- [WHAT YOU ARE ASKED TO DO] Write out only the tail of the records, beginning at the line containing "query_pair(5)" and including the last line, exactly as written.

(Dataset records)
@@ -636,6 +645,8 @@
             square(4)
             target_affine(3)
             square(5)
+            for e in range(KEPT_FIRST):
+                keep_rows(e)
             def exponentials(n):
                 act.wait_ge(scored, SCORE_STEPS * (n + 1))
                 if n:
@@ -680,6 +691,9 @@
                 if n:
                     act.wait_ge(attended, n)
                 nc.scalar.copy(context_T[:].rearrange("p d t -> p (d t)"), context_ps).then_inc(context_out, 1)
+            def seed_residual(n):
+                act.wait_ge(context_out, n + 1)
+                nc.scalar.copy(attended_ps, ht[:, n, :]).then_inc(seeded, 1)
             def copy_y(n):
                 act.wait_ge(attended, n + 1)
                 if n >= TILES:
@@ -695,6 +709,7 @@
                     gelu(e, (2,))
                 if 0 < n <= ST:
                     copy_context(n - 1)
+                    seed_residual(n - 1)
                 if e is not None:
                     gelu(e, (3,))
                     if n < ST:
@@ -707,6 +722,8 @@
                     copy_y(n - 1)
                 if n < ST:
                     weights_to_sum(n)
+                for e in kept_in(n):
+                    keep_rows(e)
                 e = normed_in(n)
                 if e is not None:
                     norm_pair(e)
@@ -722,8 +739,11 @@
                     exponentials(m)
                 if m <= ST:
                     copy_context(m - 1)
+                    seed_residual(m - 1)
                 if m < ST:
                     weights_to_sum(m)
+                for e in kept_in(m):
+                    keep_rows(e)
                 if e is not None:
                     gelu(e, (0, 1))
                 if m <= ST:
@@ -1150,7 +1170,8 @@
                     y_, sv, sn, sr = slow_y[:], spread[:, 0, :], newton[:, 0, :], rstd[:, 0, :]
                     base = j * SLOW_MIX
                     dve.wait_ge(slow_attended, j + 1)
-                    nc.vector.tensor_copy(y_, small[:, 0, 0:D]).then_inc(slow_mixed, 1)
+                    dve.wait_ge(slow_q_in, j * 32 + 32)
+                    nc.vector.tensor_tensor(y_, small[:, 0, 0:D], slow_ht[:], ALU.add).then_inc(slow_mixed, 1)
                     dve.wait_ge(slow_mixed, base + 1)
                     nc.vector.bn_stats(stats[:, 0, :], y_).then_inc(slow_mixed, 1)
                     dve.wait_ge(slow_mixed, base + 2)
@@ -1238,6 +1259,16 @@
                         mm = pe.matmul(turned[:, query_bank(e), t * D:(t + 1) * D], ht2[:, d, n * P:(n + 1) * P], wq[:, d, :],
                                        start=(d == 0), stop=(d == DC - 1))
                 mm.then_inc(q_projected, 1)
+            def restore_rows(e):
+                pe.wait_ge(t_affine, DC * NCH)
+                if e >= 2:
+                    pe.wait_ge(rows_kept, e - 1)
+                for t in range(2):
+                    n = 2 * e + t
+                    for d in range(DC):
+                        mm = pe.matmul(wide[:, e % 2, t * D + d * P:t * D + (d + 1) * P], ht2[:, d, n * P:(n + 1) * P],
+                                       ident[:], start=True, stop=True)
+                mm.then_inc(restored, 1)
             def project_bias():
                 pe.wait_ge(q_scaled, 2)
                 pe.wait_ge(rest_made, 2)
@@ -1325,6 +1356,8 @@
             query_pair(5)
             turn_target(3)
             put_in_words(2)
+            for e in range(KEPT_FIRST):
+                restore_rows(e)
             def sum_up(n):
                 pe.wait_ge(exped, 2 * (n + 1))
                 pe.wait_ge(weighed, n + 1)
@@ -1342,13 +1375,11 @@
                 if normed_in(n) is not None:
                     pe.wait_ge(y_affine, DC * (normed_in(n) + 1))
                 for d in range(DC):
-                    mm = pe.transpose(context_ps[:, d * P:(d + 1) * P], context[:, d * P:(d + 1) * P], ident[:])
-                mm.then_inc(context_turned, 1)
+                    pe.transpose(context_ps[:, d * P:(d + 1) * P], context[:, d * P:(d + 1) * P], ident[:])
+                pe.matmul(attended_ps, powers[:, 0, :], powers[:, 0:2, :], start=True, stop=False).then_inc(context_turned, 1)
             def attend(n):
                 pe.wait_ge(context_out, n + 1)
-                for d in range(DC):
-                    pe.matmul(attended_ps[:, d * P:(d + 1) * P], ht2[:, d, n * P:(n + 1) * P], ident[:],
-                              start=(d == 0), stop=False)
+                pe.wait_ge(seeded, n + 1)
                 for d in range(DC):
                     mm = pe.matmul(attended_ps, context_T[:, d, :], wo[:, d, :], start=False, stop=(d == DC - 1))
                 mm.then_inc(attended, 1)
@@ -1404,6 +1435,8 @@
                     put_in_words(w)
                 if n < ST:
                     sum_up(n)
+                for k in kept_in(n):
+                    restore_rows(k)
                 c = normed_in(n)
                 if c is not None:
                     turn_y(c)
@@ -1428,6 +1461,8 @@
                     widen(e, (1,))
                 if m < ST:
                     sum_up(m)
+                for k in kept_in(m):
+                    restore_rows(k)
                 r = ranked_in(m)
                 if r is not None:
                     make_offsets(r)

- [REPLY TO THE TASK]
             query_pair(5)
             turn_target(3)
             put_in_words(2)
+            for e in range(KEPT_FIRST):
+                restore_rows(e)
             def sum_up(n):
                 pe.wait_ge(exped, 2 * (n + 1))
                 pe.wait_ge(weighed, n + 1)
@@ -1342,13 +1375,11 @@
                 if normed_in(n) is not None:
                     pe.wait_ge(y_affine, DC * (normed_in(n) + 1))
                 for d in range(DC):
-                    mm = pe.transpose(context_ps[:, d * P:(d + 1) * P], context[:, d * P:(d + 1) * P], ident[:])
-                mm.then_inc(context_turned, 1)
+                    pe.transpose(context_ps[:, d * P:(d + 1) * P], context[:, d * P:(d + 1) * P], ident[:])
+                pe.matmul(attended_ps, powers[:, 0, :], powers[:, 0:2, :], start=True, stop=False).then_inc(context_turned, 1)
             def attend(n):
                 pe.wait_ge(context_out, n + 1)
-                for d in range(DC):
-                    pe.matmul(attended_ps[:, d * P:(d + 1) * P], ht2[:, d, n * P:(n + 1) * P], ident[:],
-                              start=(d == 0), stop=False)
+                pe.wait_ge(seeded, n + 1)
                 for d in range(DC):
                     mm = pe.matmul(attended_ps, context_T[:, d, :], wo[:, d, :], start=False, stop=(d == DC - 1))
                 mm.then_inc(attended, 1)
@@ -1404,6 +1435,8 @@
                     put_in_words(w)
                 if n < ST:
                     sum_up(n)
+                for k in kept_in(n):
+                    restore_rows(k)
                 c = normed_in(n)
                 if c is not None:
                     turn_y(c)
@@ -1428,6 +1461,8 @@
                     widen(e, (1,))
                 if m < ST:
                     sum_up(m)
+                for k in kept_in(m):
+                    restore_rows(k)
                 r = ranked_in(m)
                 if r is not None:
                     make_offsets(r)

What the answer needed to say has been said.